Think of a command that prints the first n lines of a file. You can always google the task if you can’t think of the right tool for the job.

Solution

Solution to Task 1

$ cat gcutError_recon-all.log | grep "Subject[0-9][0-9]"
/home/language/dansha/Studies/LaminarWord/SubjectData/Subject05/FreeSurfer
-subjid FreeSurfer -i /home/language/dansha/Studies/LaminarWord/SubjectData/Subject05/Scans/Anatomical/MP2RAGE/MP2RAGE.nii -all
setenv SUBJECTS_DIR /home/language/dansha/Studies/LaminarWord/SubjectData/Subject05
/home/language/dansha/Studies/LaminarWord/SubjectData/Subject05/FreeSurfer
mri_convert /home/language/dansha/Studies/LaminarWord/SubjectData/Subject05/Scans/Anatomical/MP2RAGE/MP2RAGE.nii /home/language/dansha/Studies/LaminarWord/SubjectData/Subject05/FreeSurfer/mri/orig/001.mgz
mri_convert /home/language/dansha/Studies/LaminarWord/SubjectData/Subject05/Scans/Anatomical/MP2RAGE/MP2RAGE.nii /home/language/dansha/Studies/LaminarWord/SubjectData/Subject05/FreeSurfer/mri/orig/001.mgz
reading from /home/language/dansha/Studies/LaminarWord/SubjectData/Subject05/Scans/Anatomical/MP2RAGE/MP2RAGE.nii...
writing to /home/language/dansha/Studies/LaminarWord/SubjectData/Subject05/FreeSurfer/mri/orig/001.mgz...
/home/language/dansha/Studies/LaminarWord/SubjectData/Subject05/FreeSurfer/mri/orig/001.mgz
cp /home/language/dansha/Studies/LaminarWord/SubjectData/Subject05/FreeSurfer/mri/orig/001.mgz /home/language/dansha/Studies/LaminarWord/SubjectData/Subject05/FreeSurfer/mri/rawavg.mgz

Hint

Note that you could also have run the command

$ grep "Subject[0-9][0-9]" gcutError_recon-all.log

to get the same results. The traditional unix command line tools typically provide many ways of doing the same thing. It’s up to the user to find the best way to accomplish each task. grep is an excellent tool. To learn more about what you can search, try man grep. You can also google for something like “cool stuff I can do with grep.”

Solution to Task 2

$ grep "Subject[0-9][0-9]" gcutError_recon-all.log | head -1

You could have also done

$ grep -m 1 "Subject[0-9][0-9]" gcutError_recon-all.log
$ cat gcutError_recon-all.log | grep "Subject[0-9][0-9]" | head -1
$ cat gcutError_recon-all.log | grep -m 1 "Subject[0-9][0-9]"

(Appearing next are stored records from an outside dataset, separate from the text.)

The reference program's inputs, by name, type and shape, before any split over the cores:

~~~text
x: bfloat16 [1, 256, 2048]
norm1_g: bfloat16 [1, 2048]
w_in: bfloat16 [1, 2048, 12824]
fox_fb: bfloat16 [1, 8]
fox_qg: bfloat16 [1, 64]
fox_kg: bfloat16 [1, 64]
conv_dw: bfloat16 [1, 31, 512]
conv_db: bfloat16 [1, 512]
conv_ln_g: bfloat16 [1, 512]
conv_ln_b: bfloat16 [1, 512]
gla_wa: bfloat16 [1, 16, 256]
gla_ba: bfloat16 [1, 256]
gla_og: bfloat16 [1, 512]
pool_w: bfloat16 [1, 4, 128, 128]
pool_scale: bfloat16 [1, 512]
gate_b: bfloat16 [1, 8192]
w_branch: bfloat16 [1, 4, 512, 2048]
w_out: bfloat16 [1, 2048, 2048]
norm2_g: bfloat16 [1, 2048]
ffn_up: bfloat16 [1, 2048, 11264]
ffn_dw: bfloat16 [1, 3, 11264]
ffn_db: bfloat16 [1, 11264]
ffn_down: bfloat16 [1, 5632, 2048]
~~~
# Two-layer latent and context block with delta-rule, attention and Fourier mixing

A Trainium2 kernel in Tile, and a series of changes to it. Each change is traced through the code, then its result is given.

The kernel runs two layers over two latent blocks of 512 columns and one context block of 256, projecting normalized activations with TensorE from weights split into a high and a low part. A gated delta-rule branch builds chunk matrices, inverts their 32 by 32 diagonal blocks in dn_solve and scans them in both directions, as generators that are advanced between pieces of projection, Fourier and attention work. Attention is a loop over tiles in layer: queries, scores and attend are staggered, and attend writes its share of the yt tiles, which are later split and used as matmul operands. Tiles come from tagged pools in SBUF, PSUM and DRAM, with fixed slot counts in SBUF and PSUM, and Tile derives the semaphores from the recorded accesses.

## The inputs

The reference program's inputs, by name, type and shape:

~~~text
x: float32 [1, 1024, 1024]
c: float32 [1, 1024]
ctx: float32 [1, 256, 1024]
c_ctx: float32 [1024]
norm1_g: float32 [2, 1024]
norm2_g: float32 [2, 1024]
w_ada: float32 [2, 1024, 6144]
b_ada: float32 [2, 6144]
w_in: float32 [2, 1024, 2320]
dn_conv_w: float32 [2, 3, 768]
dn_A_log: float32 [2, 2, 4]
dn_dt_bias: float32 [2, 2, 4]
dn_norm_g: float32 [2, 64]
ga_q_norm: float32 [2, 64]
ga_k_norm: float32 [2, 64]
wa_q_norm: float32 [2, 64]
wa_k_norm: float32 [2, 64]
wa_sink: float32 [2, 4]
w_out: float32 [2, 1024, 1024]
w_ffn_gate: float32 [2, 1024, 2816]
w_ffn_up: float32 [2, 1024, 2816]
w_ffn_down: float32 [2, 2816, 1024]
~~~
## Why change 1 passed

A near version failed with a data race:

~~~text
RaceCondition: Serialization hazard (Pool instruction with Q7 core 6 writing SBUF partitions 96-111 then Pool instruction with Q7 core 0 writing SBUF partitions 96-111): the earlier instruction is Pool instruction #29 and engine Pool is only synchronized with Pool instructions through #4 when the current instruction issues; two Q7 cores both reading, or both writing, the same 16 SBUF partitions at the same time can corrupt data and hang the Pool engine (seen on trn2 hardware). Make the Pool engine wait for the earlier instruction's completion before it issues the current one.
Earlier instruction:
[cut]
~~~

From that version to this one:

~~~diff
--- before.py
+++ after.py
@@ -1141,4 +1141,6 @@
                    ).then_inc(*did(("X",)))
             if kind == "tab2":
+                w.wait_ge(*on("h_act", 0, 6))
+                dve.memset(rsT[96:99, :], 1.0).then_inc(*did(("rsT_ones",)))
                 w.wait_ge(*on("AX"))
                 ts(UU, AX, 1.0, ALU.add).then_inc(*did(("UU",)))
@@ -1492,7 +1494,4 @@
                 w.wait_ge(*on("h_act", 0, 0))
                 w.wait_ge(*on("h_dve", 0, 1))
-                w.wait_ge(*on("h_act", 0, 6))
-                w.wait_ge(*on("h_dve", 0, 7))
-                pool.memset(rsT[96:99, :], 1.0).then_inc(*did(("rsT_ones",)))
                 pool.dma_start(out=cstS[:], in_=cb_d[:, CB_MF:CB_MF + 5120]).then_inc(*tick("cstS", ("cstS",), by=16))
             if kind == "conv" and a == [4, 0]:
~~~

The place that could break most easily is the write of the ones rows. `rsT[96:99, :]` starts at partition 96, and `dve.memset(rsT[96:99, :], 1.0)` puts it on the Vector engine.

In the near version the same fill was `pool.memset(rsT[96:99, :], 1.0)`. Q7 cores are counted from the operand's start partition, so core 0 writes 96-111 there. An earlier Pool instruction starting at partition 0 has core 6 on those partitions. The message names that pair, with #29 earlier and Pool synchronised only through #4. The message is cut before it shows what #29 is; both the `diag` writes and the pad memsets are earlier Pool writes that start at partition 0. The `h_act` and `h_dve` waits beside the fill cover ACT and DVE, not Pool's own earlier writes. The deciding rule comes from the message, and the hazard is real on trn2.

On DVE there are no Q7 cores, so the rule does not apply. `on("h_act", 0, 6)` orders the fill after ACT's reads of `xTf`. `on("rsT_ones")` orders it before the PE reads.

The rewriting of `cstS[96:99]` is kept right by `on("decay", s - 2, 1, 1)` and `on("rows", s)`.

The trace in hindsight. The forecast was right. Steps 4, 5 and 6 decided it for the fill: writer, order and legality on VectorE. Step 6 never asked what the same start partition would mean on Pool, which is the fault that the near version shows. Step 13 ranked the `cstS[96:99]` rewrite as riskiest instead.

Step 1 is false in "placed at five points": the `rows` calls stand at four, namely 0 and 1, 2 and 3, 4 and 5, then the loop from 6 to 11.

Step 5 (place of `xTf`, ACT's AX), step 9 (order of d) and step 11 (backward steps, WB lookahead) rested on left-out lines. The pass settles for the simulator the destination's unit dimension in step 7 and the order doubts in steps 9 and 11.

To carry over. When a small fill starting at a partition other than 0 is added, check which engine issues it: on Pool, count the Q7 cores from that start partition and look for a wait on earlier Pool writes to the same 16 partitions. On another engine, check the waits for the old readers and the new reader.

There are usually many ways to do the same thing. Look up the -m option in the grep man page if you’re curious!

Closing Remarks

These are just simple examples. You see the real power of the unix command line tools when you add a little, soon to come, scripting know-how. A simple example of a more powerful way to use grep is in a case where you have 543 subject logs (not impossible!), and you need to search through all of them for subjects who participated in a version of your experiment with a bad stimuli list. grep is an excellent tool for this!